Dès décembre 1999, lorsque je débarquai au Conseil national, c’est en particulier sur le dossier des addictions que le passage de l’engagement professionnel à la politique institutionnelle présenta les plus graves dissonances. Mais il ne fut plus question d’une approche spécifique pour les femmes. Nous sortions d’une période troublée. Dans les années 90, les centres d’aide aux personnes concernées par l’addiction en Suisse romande étaient inquiets et désemparés, dans une situation de relative impuissance face aux scènes ouvertes du Platzspitz ou du Letten à Zurich. Des collègues en plein désarroi s’y rendaient pour tenter de rapatrier les jeunes de leur région. On dénombrait 450 morts d’overdose par année et la moitié des consommateurs et consommatrices étaient infectées par le virus du sida. Quand, à Genève, la Doctoresse Annie Mino lança un programme de prescription médicale d’héroïne, nous avons jugé cette initiative salutaire mais téméraire, et personne n’aurait parié un franc sur les chances que cette approche gagne la Suisse entière. C’est pourtant une femme politique en la personne de la conseillère fédérale Ruth Dreifuss (mais pas seulement), qui déclencha une quasi-révolution. Elle entreprit le voyage de Zurich et les paroles qu’elle prononça à la suite de son immersion au Letten eurent une portée considérable. Des portes s’ouvrirent pour des aménagements sanitaires immédiats et pour des mesures à long terme en matière de réduction des risques. Le parcours personnel de Ruth Dreifuss est d’ailleurs une illustration de la dualité qui devrait toujours exister entre la politique institutionnelle et l’engagement militant. En effet, après avoir quitté sa fonction en 2003, elle devint membre, puis présidente, de la « Global Commission » pour une politique de régulation des stupéfiants.5
Grâce à son engagement, le Conseil fédéral avança avec « détermination et humilité » selon les termes de l’époque, sur la révision de la Loi sur les stupéfiants, laquelle consacrait la politique des quatre piliers et devait instaurer un marché régulé du cannabis. En 2003, soit après que Ruth Dreifuss eut quitté le Conseil fédéral, désignée rapporteurteuse de la Commission qui avait examiné le projet, je fus soudain confrontée, devant le plenum, à une tempête brutale qui se termina par un refus sec et sonnant d’entrer en matière. Des collègues députés que je jugeais modérés, relayant probablement les attaques des milieux sectaires proches de la scientologie, se lancèrent dans des diatribes d’une rare violence. Cette «loi scélérate » procédait d’une « distorsion morale et intellectuelle ». À les entendre, shootés dès le matin avant d’aller à l’école, les jeunes étaient destinés à devenir « des épaves » ! Interdire et renforcer la répression était pour eux la seule voie possible, alors qu’ils venaient de voter la légalisation de l’absinthe, une «valeur agricole et historique » capable de « créer une image dynamique et positive d’une région » 6. Pendant ce temps, hors du Parlement, les cultures de cannabis étaient ravagées, les magasins de chanvre bouclés, et le produit, importé sans contrôle, retrouvait sa place sur le marché noir, enrichissant les trafiquants.

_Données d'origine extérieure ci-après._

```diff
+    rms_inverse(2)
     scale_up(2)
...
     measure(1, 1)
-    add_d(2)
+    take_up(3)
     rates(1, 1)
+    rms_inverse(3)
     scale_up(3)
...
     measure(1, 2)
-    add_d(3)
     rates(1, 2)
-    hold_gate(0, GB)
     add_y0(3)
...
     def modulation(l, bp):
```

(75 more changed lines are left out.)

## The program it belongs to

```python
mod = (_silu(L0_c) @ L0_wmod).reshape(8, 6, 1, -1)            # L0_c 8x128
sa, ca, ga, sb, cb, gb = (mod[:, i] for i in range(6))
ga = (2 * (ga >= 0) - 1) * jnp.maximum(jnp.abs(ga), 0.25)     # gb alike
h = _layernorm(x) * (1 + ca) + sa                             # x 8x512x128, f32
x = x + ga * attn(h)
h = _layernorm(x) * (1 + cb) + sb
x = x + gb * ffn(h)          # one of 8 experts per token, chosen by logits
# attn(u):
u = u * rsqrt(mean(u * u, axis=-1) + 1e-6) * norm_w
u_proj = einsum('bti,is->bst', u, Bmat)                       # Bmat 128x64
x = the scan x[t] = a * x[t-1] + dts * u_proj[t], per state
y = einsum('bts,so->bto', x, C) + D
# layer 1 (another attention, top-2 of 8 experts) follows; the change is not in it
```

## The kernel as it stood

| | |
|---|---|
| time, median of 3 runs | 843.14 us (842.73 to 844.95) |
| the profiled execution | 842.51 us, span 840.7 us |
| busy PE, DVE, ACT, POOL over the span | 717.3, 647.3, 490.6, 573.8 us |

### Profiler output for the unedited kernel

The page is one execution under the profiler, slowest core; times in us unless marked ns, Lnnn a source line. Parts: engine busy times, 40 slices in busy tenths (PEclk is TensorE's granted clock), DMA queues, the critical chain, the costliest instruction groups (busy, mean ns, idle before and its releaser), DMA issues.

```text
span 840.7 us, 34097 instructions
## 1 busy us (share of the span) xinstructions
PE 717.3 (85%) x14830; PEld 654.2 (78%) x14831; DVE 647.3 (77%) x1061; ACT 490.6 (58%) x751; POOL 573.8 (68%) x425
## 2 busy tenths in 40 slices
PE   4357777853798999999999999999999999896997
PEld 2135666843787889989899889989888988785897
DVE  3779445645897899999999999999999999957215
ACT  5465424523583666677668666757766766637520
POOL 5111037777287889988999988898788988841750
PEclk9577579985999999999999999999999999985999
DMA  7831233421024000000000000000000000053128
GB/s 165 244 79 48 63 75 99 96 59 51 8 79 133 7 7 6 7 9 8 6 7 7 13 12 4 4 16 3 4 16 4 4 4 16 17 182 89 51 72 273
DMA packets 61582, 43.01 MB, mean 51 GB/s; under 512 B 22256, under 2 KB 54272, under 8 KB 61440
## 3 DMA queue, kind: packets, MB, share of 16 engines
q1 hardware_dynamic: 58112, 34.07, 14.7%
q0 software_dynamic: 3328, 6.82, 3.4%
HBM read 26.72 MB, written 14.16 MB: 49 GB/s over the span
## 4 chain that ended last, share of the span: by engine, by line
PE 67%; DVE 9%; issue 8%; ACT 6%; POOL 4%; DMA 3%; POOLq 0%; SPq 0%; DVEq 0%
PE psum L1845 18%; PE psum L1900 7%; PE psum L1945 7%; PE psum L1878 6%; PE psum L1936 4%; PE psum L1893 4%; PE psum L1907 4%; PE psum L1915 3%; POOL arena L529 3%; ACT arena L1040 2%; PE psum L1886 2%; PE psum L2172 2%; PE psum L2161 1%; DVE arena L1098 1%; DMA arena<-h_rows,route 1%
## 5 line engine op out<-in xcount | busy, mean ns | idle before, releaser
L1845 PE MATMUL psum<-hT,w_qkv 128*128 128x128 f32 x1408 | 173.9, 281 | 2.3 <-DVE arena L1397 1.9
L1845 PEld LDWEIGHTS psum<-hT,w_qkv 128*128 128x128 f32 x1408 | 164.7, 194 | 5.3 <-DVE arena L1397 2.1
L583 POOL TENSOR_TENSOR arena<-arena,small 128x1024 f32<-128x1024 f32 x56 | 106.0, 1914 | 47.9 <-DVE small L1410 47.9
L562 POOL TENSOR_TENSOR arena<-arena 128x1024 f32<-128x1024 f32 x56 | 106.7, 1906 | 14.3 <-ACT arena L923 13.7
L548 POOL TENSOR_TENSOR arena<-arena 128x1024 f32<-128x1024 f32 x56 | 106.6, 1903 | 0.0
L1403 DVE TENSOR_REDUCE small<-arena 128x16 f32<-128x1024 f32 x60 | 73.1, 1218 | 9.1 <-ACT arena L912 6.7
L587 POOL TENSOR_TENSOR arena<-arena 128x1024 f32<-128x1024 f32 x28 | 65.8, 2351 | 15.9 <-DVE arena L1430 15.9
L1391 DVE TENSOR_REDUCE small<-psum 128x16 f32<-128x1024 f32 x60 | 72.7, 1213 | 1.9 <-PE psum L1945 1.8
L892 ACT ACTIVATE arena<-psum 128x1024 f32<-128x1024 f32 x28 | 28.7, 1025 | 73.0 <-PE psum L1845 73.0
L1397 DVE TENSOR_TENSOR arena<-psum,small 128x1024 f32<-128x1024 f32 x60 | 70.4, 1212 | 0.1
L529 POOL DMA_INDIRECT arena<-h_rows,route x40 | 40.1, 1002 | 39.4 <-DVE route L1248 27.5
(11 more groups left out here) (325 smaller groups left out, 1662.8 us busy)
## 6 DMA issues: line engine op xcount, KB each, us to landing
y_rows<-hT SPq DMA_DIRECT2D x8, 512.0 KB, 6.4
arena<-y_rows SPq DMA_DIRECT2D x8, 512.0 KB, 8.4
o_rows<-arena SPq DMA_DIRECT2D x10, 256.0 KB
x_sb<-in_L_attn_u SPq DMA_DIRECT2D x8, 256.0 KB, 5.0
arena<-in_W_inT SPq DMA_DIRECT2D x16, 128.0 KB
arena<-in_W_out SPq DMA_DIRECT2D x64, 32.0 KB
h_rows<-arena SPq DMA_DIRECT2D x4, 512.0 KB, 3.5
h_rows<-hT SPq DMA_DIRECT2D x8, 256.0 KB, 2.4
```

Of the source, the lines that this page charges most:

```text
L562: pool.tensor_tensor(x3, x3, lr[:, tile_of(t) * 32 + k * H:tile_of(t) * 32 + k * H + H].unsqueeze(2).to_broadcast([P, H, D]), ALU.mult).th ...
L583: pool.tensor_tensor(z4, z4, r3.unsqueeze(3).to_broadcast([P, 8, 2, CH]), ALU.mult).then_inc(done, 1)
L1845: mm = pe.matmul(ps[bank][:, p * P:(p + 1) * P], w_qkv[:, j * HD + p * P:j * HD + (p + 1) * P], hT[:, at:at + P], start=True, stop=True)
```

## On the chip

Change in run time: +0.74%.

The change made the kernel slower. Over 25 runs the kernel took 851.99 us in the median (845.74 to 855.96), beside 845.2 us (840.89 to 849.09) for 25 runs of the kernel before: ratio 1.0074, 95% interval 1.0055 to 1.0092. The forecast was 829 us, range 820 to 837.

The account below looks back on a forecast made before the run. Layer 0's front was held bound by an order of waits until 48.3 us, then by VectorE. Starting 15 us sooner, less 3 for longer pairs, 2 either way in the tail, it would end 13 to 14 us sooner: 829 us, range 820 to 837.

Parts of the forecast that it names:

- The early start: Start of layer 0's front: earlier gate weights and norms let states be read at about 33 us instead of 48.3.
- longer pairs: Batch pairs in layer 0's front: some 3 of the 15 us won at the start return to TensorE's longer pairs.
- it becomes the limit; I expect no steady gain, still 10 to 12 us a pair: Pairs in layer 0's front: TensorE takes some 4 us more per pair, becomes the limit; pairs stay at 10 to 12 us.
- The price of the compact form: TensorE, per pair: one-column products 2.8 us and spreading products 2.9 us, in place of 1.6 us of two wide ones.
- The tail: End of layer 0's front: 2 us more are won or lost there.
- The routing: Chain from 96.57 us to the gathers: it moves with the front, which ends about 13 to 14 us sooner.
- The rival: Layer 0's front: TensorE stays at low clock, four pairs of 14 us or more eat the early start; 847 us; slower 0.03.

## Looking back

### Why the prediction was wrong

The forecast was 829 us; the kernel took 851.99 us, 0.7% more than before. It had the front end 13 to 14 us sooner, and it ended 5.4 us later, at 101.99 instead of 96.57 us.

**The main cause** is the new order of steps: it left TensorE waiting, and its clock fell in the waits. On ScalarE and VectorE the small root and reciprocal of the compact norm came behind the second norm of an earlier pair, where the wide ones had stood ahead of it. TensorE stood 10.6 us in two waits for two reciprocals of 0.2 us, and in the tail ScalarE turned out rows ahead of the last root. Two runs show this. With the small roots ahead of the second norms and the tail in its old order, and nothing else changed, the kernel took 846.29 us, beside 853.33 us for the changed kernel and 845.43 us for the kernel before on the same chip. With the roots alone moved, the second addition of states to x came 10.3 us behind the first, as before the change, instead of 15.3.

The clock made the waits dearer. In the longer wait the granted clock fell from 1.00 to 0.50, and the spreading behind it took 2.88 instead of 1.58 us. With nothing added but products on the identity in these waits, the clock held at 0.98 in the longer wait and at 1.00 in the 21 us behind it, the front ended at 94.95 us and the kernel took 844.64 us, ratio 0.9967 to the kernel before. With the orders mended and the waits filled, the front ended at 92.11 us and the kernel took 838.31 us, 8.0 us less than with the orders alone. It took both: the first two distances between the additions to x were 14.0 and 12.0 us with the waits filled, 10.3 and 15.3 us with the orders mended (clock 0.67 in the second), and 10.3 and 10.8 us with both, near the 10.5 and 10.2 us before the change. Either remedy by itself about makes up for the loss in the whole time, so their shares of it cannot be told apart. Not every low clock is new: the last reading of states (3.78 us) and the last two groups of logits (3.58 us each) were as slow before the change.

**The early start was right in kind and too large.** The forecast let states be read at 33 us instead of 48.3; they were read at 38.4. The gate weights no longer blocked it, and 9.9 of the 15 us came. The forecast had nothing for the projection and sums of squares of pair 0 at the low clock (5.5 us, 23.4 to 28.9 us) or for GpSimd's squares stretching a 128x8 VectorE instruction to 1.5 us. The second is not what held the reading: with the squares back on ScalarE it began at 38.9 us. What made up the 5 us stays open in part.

Idéologique, irrationnelle et incohérente, cette attitude viscérale de refus a bloqué, pratiquement jusqu’à aujourd’hui, l’avancée vers une politique des addictions rationnelle et cohérente. Ce coup d’arrêt législatif pose toutefois une question de portée générale, peut-être politiquement incorrecte, que je soulève en conclusion : celle de l’importance et du poids de la loi par rapport à l’engagement professionnel au quotidien. Son absence ou son inadéquation permet parfois des avancées à bas bruit, incite à des pratiques novatrices susceptibles de s’établir durablement. La pionnière Annie Mino en avait donné en quelque sorte la démonstration. Parfois, il semble qu’on peut se passer d’une loi. Mais pas d’une politique.